Śrem. Diler w rękach policji
Wpadł diler narkotykowy, który od miesięcy ukrywał się przed wymiarem sprawiedliwości. Mężczyzna mimo wyroku nie stawił się w zakładzie karnym. Od 3 miesięcy był poszukiwany listem gończym. W momencie zatrzymania ukrywał się pod podbitką dachu.
Śremscy kryminalni zajmujący się poszukiwaniem osób, zatrzymali 25-letniego dilera. Mieszkaniec gminy Śrem był poszukiwany od trzech miesięcy. Wydano za nim nawet list gończy.
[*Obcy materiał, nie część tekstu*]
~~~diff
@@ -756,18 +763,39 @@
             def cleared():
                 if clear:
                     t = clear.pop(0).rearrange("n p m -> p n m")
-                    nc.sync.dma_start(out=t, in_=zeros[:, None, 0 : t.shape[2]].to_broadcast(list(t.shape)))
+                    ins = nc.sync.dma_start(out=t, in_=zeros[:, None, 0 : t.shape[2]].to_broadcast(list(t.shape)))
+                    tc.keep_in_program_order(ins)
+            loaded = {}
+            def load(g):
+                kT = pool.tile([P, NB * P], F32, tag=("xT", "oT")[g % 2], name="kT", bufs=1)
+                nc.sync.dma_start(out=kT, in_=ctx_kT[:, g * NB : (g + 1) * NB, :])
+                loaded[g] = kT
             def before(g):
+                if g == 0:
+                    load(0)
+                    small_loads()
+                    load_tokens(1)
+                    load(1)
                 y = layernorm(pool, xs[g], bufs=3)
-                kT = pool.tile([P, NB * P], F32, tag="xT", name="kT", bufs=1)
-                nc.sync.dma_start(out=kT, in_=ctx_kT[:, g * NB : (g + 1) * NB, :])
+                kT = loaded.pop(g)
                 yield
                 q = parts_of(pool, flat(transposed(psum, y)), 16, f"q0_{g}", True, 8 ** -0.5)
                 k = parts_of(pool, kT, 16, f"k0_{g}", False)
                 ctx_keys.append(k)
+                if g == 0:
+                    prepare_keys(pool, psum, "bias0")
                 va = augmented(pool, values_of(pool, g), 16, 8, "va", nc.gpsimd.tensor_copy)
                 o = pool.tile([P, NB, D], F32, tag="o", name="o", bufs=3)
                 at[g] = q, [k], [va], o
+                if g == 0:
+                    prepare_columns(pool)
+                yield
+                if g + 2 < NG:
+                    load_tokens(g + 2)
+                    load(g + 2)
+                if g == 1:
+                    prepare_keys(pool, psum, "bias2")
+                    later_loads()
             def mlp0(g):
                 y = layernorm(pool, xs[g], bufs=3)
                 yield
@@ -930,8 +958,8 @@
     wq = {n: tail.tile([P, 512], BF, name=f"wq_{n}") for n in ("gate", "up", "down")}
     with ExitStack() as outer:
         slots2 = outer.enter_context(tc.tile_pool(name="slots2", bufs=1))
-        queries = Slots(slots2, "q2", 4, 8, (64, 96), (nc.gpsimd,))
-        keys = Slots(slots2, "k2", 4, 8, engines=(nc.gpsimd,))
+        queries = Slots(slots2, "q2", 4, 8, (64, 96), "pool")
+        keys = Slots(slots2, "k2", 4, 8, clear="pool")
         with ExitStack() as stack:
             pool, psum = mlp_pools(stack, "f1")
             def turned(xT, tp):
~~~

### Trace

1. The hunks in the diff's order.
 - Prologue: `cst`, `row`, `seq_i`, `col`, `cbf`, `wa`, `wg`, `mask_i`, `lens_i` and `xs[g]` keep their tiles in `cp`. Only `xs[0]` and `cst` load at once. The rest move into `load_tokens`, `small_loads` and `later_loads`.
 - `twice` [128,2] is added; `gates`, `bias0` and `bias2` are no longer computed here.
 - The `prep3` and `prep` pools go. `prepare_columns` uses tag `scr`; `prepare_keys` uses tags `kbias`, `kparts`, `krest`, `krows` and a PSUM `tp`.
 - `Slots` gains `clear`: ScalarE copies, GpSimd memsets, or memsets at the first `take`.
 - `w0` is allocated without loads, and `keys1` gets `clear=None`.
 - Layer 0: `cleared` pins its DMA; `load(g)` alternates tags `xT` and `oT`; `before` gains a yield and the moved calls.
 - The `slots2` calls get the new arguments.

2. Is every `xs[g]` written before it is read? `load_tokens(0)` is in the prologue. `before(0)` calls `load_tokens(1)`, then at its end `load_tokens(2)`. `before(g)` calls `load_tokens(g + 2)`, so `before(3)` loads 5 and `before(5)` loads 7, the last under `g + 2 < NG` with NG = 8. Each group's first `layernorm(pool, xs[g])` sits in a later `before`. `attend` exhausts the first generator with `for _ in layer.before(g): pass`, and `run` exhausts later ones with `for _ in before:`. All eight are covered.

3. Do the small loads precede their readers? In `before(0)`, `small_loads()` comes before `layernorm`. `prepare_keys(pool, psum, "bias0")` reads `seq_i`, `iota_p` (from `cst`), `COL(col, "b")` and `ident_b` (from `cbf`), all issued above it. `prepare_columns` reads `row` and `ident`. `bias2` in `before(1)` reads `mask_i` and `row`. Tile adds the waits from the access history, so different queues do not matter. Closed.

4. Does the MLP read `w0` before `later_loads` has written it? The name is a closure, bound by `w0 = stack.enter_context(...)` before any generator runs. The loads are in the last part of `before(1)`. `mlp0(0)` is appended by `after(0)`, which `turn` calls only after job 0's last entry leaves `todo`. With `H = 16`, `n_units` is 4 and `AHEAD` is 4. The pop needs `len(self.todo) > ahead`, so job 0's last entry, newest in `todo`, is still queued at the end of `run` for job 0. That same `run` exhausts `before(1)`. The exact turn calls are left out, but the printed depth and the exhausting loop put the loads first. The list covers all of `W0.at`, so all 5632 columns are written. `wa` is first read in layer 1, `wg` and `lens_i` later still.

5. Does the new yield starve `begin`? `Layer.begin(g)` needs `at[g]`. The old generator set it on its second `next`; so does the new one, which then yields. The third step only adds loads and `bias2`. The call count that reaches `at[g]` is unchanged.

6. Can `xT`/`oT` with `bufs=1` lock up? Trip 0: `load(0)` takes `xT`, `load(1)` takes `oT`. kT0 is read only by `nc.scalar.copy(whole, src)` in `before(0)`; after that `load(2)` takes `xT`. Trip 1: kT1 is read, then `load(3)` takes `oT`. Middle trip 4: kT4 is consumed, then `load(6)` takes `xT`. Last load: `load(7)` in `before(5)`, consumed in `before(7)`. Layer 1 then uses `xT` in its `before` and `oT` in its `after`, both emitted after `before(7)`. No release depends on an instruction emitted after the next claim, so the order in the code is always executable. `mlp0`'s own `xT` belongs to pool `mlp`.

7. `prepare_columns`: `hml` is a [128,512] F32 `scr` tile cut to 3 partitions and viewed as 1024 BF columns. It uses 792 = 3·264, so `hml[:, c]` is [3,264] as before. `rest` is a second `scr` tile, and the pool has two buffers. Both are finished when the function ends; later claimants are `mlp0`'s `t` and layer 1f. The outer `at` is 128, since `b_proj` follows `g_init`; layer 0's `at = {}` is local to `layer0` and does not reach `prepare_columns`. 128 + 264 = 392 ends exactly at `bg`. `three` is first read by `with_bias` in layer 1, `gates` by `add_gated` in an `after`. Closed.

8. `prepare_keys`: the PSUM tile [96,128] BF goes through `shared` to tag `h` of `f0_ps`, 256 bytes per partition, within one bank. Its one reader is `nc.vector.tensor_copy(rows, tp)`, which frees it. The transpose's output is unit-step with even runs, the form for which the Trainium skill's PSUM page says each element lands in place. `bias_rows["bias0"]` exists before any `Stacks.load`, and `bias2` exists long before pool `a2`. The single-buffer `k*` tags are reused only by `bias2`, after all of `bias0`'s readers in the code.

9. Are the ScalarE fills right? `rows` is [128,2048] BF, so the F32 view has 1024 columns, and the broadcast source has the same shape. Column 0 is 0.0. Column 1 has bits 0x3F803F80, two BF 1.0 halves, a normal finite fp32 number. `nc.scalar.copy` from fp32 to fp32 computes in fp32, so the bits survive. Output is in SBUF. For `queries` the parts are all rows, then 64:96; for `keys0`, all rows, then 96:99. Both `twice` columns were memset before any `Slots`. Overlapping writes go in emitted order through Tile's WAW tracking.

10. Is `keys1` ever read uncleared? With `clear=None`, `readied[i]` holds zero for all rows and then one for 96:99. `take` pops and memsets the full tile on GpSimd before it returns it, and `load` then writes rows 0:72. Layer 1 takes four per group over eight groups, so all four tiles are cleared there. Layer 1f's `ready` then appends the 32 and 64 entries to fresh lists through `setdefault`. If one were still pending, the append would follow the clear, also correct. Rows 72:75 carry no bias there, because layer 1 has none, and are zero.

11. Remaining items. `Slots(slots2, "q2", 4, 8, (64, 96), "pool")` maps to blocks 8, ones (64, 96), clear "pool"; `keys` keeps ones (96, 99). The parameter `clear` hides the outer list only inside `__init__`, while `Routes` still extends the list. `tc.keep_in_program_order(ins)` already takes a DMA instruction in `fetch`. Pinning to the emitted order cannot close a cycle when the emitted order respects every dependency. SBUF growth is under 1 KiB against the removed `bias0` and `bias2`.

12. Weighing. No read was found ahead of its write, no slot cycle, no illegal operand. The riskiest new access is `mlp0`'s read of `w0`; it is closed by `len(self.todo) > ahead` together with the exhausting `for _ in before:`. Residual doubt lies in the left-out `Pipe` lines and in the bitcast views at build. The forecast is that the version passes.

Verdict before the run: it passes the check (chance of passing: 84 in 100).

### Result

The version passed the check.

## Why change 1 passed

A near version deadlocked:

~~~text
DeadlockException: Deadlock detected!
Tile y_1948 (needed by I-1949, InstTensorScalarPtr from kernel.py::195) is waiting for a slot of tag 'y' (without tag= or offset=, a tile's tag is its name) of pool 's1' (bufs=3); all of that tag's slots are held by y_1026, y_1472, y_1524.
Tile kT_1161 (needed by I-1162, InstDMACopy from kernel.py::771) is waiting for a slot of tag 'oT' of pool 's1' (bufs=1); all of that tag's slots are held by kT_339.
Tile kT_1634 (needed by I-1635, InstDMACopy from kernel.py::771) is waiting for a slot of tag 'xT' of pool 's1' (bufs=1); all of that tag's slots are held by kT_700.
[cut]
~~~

Mężczyzna został skazany przez sąd za handel narkotykami na karę 2 lat pozbawienia wolności, ale nie zgłaszał się do zakładu karnego.
Funkcjonariusze wydziału kryminalnego śremskiej komendy ustalili, że 25-latek ukrywa się i często zmienia miejsce zamieszkania. W końcu śledczy wpadli na jego trop. Do zatrzymania doszło 12 stycznia, kiedy poszukiwany mężczyzna przyjechał do matki. W jej domu także starał się ukryć. Kryminalni wspólnie z policjantami śremskiej Grupy Realizacyjnej znaleźli go na strychu. Młody mężczyzna ukrył się przed stróżami prawa w podbitce dachu.
Od wczoraj śremianin przebywa już w więzieniu. Spędzi tam najbliższe dwa lata.